Drosophila have been used to model infection by the Sindbis virus, a mosquito-spread arthritogenic alphavirus that can also cause disease in humans. Sindbis virus is often studied as a prototypical alphavirus, a group which also includes chikungunya virus and several equine encephalitis viruses.
In Drosophila, blocking phagocytosis, or ablating hemocytes before infection with Sindbis virus does not affect survival or viral load, which is unusual as phagocytosis is a core mechanism of the fly innate immune system. Similarly, blocking autophagy by knocking down Atg7 also has little effect.
A screen for RNA processing factors that inhibit RNA viruses found that knocking down two cofactors of RNA exosomal degradation complexes, Mtr4 and Zcchc7, significantly increase the rate of infection by Sindbis virus, vesicular stomatitis virus, and Rift Valley fever virus. Mtr4 has a high-scoring ortholog in humans, Mtr4, and Zcchc7 has a low-scoring ortholog, Zcchc7.
[updated June 2019 by FlyBase; FBrf0222196]
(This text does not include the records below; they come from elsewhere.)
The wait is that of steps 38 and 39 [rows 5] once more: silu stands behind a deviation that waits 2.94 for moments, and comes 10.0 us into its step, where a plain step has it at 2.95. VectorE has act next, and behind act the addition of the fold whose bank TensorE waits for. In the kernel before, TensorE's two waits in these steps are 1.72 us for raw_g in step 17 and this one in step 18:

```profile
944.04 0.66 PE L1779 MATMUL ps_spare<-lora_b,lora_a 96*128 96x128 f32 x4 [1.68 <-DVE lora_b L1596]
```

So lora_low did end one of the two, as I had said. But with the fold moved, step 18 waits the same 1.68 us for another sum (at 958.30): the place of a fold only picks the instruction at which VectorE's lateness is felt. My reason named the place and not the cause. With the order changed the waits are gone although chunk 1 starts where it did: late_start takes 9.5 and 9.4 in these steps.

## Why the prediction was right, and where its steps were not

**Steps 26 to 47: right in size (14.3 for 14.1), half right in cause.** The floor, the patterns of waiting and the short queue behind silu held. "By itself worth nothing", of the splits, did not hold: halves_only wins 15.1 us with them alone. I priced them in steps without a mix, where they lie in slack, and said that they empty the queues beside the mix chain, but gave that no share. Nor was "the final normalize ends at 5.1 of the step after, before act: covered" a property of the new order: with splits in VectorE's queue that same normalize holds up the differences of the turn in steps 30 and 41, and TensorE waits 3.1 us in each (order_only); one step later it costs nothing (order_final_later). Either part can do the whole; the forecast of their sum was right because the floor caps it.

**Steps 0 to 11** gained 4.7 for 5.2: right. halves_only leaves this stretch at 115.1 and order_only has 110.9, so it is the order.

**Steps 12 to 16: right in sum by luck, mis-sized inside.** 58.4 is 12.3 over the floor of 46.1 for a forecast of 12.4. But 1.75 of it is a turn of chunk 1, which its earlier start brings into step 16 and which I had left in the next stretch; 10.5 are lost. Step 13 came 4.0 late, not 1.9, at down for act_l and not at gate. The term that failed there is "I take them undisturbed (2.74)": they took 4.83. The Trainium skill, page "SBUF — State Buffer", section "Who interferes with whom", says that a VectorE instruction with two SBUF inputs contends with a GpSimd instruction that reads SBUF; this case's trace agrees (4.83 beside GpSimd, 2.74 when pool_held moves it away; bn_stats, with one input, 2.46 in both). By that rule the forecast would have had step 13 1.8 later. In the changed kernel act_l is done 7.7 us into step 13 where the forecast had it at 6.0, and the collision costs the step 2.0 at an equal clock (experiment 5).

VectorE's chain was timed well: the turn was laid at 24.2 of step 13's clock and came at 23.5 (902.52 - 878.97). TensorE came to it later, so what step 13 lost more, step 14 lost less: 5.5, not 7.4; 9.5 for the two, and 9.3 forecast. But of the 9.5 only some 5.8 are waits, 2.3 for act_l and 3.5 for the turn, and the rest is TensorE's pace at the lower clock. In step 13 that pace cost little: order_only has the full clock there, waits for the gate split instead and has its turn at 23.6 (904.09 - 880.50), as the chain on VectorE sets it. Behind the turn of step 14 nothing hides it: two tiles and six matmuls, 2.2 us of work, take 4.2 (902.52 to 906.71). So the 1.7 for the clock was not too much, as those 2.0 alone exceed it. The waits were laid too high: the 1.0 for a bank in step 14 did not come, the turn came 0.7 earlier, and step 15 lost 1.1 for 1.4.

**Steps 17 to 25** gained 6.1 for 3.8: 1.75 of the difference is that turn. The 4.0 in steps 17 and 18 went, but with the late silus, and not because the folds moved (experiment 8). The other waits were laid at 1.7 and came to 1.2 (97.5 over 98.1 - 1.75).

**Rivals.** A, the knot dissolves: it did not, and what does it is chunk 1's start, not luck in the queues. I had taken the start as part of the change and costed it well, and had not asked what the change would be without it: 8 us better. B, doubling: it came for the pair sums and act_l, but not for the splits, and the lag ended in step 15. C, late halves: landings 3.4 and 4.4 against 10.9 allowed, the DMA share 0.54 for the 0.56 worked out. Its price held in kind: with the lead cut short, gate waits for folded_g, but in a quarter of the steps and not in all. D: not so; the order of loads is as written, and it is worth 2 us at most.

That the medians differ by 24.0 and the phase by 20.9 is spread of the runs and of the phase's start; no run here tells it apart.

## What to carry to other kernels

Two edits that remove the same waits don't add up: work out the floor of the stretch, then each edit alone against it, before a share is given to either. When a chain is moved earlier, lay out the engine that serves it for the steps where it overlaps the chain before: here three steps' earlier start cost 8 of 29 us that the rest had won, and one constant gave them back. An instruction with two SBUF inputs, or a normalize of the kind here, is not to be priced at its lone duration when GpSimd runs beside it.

Alphaviruses cause primarily two types of disease: encephalitis and polyarthritis. The virulence of SINV is due to the induction of apoptosis in neurons. Two genes that influence apoptosis, Bcl-2 and Bax, have been studied in relation to neurovirulence. An avirulent strain of SINV did not induce apoptosis in cultured cells expressing Bcl-2, whereas a neurovirulent strain did. (Atkins and Sheahan 2016 and references therein, pubmed:27028153.) The defining feature of most alphaviral arthritides is chronic, episodic, often debilitating joint pain (polyarthralgia and/or polyarthritis), which is often associated with fatigue. Although most patients progressively recover within several weeks, in some the disease can last for months. Chronic alphaviral rheumatic disease probably arises from inflammatory responses stimulated by the virus persisting in joint tissues, despite robust antiviral immune responses. (Suhrbier et al. 2012, pubmed:22565316.)
Phylogenetic analyses and older serological cross-reactivity studies suggest two major clusters for alphaviruses ('Old World' and 'New World' alphaviruses according to the geographical placement of the majority of the viruses within the groups), and four subgroups (Semliki Forest virus, Venezuelan Equine Encephalitis virus, Eastern Equine Encephalitis virus and Western Equine Encephalitis virus complex). SINV belongs to the Western Equine Encephalitis virus complex and is the only representative of this group outside of Americas. Notably, WEEV has been evolved as a product of an ancient recombination event between SINV-like (envelope) proteins and EEEV-like (non-structural proteins) viruses. (Adouchief et al. 2016 and reference therein, pubmed:26990827.)
SINV is a spherical (T=4) virus of 70 nm in diameter. It enters target cells in a receptor mediated manner in clathrin coated vesicles. Translation and assembly of nucleocapsid occur free in the cytosol, while replication of RNA requires specific membranous replication complexes. Virion assembly is completed at the plasma membrane where a lipid membrane and the glycoprotein complexes are acquired. (Adouchief et al. 2016 and reference therein, pubmed:26990827.)